Ich seufze. »Nein, ich gehöre nicht hierher. Bitte lassen Sie mich wieder bei Mr Kinnings arbeiten. Ich fühle mich draußen auf der Baustelle wohler.«

Seine Finger streichen über sein unrasiertes Kinn und er sieht mich nachdenklich an. »Tut mir leid, ich dachte, ich tue Ihnen einen Gefallen. Mit Ihren Qualitäten sind Sie hier im Büro und in meiner Nähe sicherlich besser aufgehoben. Ich hatte das Gefühl, Ihnen gefiele die Arbeit in Eastbourne nicht. Dass Mr Kinnings Sie nur unterfordere.«

»Selbst wenn es so wäre«, sage ich, ziehe den Teebeutel aus der Tasse und lege ihn auf den Untersetzer. »Warum haben Sie mich denn nicht einfach vorher gefragt? Ich war vollkommen überrumpelt. Im ersten Moment dachte ich, dass Mr Kinnings mich feuern wolle.«

»Wieso sollte er das tun?«

»Ich weiß es nicht, aber ich wusste auch nicht, wieso ich versetzt werden sollte. Außerdem hätten Sie mir ruhig sagen können, dass Ihnen die Firma gehört. Sie glauben gar nicht, wie peinlich mir das gerade ist. Ich dachte, Sie wären ein Architekt.«

Harvey lacht und feine Grübchen bilden sich um seine Mundwinkel. Ich gebe ein schwaches Lächeln von mir und streife meine langen Haare hinter die Ohren.

»Wie kommen Sie denn darauf? Sie müssen doch wissen, wie ich aussehe.«

Ich hebe entschuldigend meine Schultern. »Auf ihrer Webseite ist ein älterer Herr als Mr Gruber abgebildet. Ich hatte gedacht, er wäre einer der anderen Herren gewesen, die mit auf der Baustelle und auch eben mit Ihnen im Konferenzraum waren.«

Man sieht deutlich, wie er damit kämpft, nicht laut loszulachen. »Sie haben meinen Vater für mich gehalten? Aber ja, Sie haben recht, Mr Launchfield sieht ihm sehr ähnlich. Das mit der Webseite werde ich prüfen lassen. So lange bin ich schließlich noch nicht der alleinige Inhaber. Haben Sie Dank für den Hinweis.«

»Gerne«, sage ich verlegen. »Und …« Meine Hände reiben in meinem Schoß aneinander. »Werden Sie mich zurückversetzen? Ich glaube nicht, dass ich hier glücklich werde.«

»Laut ihrem Lebenslauf haben Sie nie in London gelebt. Woher wollen Sie das dann wissen? Es ist eine wunderschöne Stadt. Geben Sie ihr und mir eine Chance. Ich bin mir sicher, dass Sie es nicht bereuen werden.«

Er sieht mich freundlich an. Wieso muss er auch so charmant lächeln? Da kann ich mich überhaupt nicht konzentrieren. Ich möchte nicht hierbleiben. Wie soll ich meine Schwester so finden? Ich wünschte, ich könnte ihm einfach sagen, wieso ich zurück möchte. Vielleicht würde er es sogar verstehen.
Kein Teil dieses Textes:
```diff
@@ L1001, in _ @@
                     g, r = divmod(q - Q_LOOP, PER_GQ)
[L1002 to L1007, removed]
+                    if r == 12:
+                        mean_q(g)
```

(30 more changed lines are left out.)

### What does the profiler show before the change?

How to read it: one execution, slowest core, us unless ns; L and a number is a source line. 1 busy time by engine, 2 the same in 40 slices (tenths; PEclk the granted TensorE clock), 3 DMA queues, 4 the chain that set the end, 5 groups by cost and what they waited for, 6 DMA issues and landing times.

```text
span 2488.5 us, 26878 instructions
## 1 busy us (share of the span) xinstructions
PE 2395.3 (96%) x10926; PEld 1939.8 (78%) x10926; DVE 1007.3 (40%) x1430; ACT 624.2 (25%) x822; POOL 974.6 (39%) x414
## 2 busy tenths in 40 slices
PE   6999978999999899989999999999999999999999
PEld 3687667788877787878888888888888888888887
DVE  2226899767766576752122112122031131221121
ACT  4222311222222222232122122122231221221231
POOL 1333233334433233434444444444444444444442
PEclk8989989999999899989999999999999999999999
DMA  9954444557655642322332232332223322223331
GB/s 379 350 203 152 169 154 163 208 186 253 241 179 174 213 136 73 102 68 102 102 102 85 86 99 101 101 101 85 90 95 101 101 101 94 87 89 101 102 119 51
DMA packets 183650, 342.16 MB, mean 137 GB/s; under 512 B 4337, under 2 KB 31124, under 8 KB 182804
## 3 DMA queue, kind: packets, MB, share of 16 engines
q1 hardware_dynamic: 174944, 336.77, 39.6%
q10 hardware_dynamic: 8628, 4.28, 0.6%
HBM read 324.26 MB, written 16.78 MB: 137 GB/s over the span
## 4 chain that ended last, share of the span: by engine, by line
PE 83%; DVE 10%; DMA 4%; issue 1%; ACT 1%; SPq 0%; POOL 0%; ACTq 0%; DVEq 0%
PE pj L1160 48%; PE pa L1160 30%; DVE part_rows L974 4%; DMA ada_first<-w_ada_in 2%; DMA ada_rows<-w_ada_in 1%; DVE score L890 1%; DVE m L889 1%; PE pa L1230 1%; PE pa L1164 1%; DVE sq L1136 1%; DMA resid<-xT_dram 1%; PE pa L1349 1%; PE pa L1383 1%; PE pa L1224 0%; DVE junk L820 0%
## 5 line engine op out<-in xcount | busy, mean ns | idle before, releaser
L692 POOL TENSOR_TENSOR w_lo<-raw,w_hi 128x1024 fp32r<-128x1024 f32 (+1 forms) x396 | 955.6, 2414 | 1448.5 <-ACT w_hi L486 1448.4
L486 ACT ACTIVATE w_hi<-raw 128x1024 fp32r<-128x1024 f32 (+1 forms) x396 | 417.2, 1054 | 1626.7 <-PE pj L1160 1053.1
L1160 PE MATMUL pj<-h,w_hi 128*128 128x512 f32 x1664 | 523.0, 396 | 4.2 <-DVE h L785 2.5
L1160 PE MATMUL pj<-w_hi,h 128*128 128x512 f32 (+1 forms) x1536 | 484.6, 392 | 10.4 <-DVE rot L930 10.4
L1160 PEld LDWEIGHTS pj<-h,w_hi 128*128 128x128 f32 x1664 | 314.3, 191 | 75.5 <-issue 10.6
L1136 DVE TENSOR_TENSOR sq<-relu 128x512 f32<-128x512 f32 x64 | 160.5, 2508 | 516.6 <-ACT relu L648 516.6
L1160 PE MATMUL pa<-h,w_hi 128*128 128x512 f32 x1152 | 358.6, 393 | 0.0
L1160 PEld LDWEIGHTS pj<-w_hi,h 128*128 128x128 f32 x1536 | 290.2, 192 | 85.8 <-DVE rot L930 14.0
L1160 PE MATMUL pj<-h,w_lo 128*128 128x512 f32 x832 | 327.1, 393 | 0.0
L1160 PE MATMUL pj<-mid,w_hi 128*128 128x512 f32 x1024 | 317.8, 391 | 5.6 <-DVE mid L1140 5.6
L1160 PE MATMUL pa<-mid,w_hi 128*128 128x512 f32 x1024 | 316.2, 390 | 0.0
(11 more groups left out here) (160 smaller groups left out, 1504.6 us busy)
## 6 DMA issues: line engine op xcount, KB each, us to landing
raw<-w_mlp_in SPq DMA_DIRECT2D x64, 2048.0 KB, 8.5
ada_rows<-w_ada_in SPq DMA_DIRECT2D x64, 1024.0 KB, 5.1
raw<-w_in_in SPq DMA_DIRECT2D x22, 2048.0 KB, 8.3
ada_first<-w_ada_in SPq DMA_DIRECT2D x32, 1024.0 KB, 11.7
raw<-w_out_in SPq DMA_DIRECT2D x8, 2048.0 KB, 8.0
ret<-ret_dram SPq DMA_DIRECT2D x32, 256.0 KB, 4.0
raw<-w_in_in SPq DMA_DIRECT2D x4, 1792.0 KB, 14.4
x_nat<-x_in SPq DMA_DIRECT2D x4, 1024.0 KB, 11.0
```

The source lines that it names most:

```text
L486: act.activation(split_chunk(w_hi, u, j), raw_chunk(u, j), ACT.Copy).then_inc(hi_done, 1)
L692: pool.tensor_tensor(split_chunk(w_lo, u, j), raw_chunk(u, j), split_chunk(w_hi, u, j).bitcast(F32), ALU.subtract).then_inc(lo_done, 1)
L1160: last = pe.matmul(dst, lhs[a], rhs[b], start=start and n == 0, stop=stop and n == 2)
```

Meine Finger finden einen losen Faden an meinem Ärmel und fummeln daran herum. Die Chancen, dass er mich zurückschickt, stehen genauso groß wie jene, dass er mich kündigt, wenn ihm klar wird, dass ich gar nicht um des Jobs Willen hier bin.

Er steht auf und stellt sich vor eines der bodentiefen Fenster, die dem abgerundeten Büro eine besondere Helligkeit geben. »Die Sonne kommt heraus, stehen Sie auf und kommen Sie mit. Ein Spaziergang durch die Stadt wird Ihrem aufgewühlten Gemüt guttun. Außerdem möchte ich Ihnen unser neues Projekt zeigen.«

»Ich soll mit Ihnen spazieren gehen?« Ich ziehe eine Augenbraue hoch. Während meiner Arbeitszeit? Und er behauptet, bei Kinnings wäre ich unterfordert gewesen …

Den Tee trinke ich in einem raschen Zug aus, verbrenne mir die Zunge und stoße einen kurzen Fluch aus. Harvey bekommt davon nichts mit.

Meine Glieder fühlen sich steif und bleiern an, als ich aufstehe und meine Kleidung glatt streiche.

Er dreht sich zu mir um und fährt sich mit der Hand durch sein kurzes, braunes Haar. Die feinen Grübchen umspielen erneut sanft seine Mundwinkel, als er mich anlächelt. »Sehen Sie es als architektonische Führung. Wenn Ihre Bauwerke ins Stadtbild passen sollen, müssen Sie dieses auch kennen.«

Ich seufze. Ich hasse es, wenn andere im Recht sind. »Na gut, nach Ihnen«, sage ich geschlagen.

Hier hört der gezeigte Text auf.